Items from a dataset:
--------------------------------

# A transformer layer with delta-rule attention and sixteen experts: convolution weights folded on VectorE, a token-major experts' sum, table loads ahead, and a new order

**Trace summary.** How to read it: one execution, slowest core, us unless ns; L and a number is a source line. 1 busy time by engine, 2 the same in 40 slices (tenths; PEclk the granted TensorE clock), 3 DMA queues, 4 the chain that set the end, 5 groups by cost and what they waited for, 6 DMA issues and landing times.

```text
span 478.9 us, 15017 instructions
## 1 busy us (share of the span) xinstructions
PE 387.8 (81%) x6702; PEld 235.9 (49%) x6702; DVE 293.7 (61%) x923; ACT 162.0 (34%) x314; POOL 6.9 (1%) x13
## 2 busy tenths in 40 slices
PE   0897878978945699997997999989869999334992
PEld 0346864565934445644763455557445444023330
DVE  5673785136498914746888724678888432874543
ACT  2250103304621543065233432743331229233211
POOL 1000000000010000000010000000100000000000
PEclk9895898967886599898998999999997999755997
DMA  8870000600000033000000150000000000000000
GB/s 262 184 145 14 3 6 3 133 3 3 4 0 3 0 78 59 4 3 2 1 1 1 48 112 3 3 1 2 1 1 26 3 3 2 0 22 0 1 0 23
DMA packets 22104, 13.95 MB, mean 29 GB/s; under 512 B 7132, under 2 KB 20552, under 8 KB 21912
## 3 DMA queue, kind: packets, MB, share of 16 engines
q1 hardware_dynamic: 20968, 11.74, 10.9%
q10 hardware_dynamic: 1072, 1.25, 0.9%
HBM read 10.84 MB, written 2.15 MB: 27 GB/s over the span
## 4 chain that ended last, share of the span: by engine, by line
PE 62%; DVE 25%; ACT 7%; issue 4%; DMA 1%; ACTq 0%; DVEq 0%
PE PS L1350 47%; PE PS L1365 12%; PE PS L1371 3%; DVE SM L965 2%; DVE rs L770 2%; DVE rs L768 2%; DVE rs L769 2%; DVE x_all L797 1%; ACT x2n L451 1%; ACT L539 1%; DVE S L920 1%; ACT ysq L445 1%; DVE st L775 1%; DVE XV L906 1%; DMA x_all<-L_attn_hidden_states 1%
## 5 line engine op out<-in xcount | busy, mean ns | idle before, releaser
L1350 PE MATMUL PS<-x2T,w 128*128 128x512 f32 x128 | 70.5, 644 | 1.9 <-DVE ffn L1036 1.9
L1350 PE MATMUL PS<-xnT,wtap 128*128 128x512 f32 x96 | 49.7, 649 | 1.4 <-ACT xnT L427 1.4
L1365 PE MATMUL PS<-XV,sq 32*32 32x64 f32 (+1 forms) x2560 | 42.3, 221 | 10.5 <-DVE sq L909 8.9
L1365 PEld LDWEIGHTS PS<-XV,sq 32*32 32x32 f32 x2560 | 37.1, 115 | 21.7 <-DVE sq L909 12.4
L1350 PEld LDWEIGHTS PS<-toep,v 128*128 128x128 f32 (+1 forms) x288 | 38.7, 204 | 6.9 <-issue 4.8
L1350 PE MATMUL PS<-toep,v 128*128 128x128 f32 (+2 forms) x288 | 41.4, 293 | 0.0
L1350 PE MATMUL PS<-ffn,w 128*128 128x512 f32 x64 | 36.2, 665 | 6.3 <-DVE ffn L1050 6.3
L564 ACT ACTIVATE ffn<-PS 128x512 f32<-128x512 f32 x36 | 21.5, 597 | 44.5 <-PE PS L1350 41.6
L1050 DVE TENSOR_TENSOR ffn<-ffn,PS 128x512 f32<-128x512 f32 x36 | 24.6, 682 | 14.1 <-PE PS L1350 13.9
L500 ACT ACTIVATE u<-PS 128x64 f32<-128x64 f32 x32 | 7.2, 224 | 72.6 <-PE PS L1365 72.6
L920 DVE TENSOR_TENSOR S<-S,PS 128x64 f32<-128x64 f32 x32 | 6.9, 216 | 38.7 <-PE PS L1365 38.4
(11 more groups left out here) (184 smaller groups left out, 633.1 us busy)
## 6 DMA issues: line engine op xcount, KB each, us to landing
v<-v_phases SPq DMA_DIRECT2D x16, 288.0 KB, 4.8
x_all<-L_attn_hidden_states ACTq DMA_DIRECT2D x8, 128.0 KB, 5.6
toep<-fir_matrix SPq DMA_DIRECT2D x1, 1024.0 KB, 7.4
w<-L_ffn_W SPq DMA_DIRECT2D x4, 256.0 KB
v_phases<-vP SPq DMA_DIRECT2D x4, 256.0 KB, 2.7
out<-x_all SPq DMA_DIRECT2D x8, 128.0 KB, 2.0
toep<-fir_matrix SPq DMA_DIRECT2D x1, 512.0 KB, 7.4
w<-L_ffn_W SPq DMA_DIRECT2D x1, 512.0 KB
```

--------------------------------

**Your instructions**
Could you write out all the entries exactly as given?

**Output of the task**
# A transformer layer with delta-rule attention and sixteen experts: convolution weights folded on VectorE, a token-major experts' sum, table loads ahead, and a new order

**Trace summary.** How to read it: one execution, slowest core, us unless ns; L and a number is a source line. 1 busy time by engine, 2 the same in 40 slices (tenths; PEclk the granted TensorE clock), 3 DMA queues, 4 the chain that set the end, 5 groups by cost and what they waited for, 6 DMA issues and landing times.

```text
span 478.9 us, 15017 instructions
## 1 busy us (share of the span) xinstructions
PE 387.8 (81%) x6702; PEld 235.9 (49%) x6702; DVE 293.7 (61%) x923; ACT 162.0 (34%) x314; POOL 6.9 (1%) x13
## 2 busy tenths in 40 slices
PE   0897878978945699997997999989869999334992
PEld 0346864565934445644763455557445444023330
DVE  5673785136498914746888724678888432874543
ACT  2250103304621543065233432743331229233211
POOL 1000000000010000000010000000100000000000
PEclk9895898967886599898998999999997999755997
DMA  8870000600000033000000150000000000000000
GB/s 262 184 145 14 3 6 3 133 3 3 4 0 3 0 78 59 4 3 2 1 1 1 48 112 3 3 1 2 1 1 26 3 3 2 0 22 0 1 0 23
DMA packets 22104, 13.95 MB, mean 29 GB/s; under 512 B 7132, under 2 KB 20552, under 8 KB 21912
## 3 DMA queue, kind: packets, MB, share of 16 engines
q1 hardware_dynamic: 20968, 11.74, 10.9%
q10 hardware_dynamic: 1072, 1.25, 0.9%
HBM read 10.84 MB, written 2.15 MB: 27 GB/s over the span
## 4 chain that ended last, share of the span: by engine, by line
PE 62%; DVE 25%; ACT 7%; issue 4%; DMA 1%; ACTq 0%; DVEq 0%
PE PS L1350 47%; PE PS L1365 12%; PE PS L1371 3%; DVE SM L965 2%; DVE rs L770 2%; DVE rs L768 2%; DVE rs L769 2%; DVE x_all L797 1%; ACT x2n L451 1%; ACT L539 1%; DVE S L920 1%; ACT ysq L445 1%; DVE st L775 1%; DVE XV L906 1%; DMA x_all<-L_attn_hidden_states 1%
## 5 line engine op out<-in xcount | busy, mean ns | idle before, releaser
L1350 PE MATMUL PS<-x2T,w 128*128 128x512 f32 x128 | 70.5, 644 | 1.9 <-DVE ffn L1036 1.9
L1350 PE MATMUL PS<-xnT,wtap 128*128 128x512 f32 x96 | 49.7, 649 | 1.4 <-ACT xnT L427 1.4
L1365 PE MATMUL PS<-XV,sq 32*32 32x64 f32 (+1 forms) x2560 | 42.3, 221 | 10.5 <-DVE sq L909 8.9
L1365 PEld LDWEIGHTS PS<-XV,sq 32*32 32x32 f32 x2560 | 37.1, 115 | 21.7 <-DVE sq L909 12.4
L1350 PEld LDWEIGHTS PS<-toep,v 128*128 128x128 f32 (+1 forms) x288 | 38.7, 204 | 6.9 <-issue 4.8
L1350 PE MATMUL PS<-toep,v 128*128 128x128 f32 (+2 forms) x288 | 41.4, 293 | 0.0
L1350 PE MATMUL PS<-ffn,w 128*128 128x512 f32 x64 | 36.2, 665 | 6.3 <-DVE ffn L1050 6.3
L564 ACT ACTIVATE ffn<-PS 128x512 f32<-128x512 f32 x36 | 21.5, 597 | 44.5 <-PE PS L1350 41.6
L1050 DVE TENSOR_TENSOR ffn<-ffn,PS 128x512 f32<-128x512 f32 x36 | 24.6, 682 | 14.1 <-PE PS L1350 13.9
L500 ACT ACTIVATE u<-PS 128x64 f32<-128x64 f32 x32 | 7.2, 224 | 72.6 <-PE PS L1365 72.6
L920 DVE TENSOR_TENSOR S<-S,PS 128x64 f32<-128x64 f32 x32 | 6.9, 216 | 38.7 <-PE PS L1365 38.4
(11 more groups left out here) (184 smaller groups left out, 633.1 us busy)
## 6 DMA issues: line engine op xcount, KB each, us to landing
v<-v_phases SPq DMA_DIRECT2D x16, 288.0 KB, 4.8
x_all<-L_attn_hidden_states ACTq DMA_DIRECT2D x8, 128.0 KB, 5.6
toep<-fir_matrix SPq DMA_DIRECT2D x1, 1024.0 KB, 7.4
w<-L_ffn_W SPq DMA_DIRECT2D x4, 256.0 KB
v_phases<-vP SPq DMA_DIRECT2D x4, 256.0 KB, 2.7
out<-x_all SPq DMA_DIRECT2D x8, 128.0 KB, 2.0
toep<-fir_matrix SPq DMA_DIRECT2D x1, 512.0 KB, 7.4
w<-L_ffn_W SPq DMA_DIRECT2D x1, 512.0 KB
```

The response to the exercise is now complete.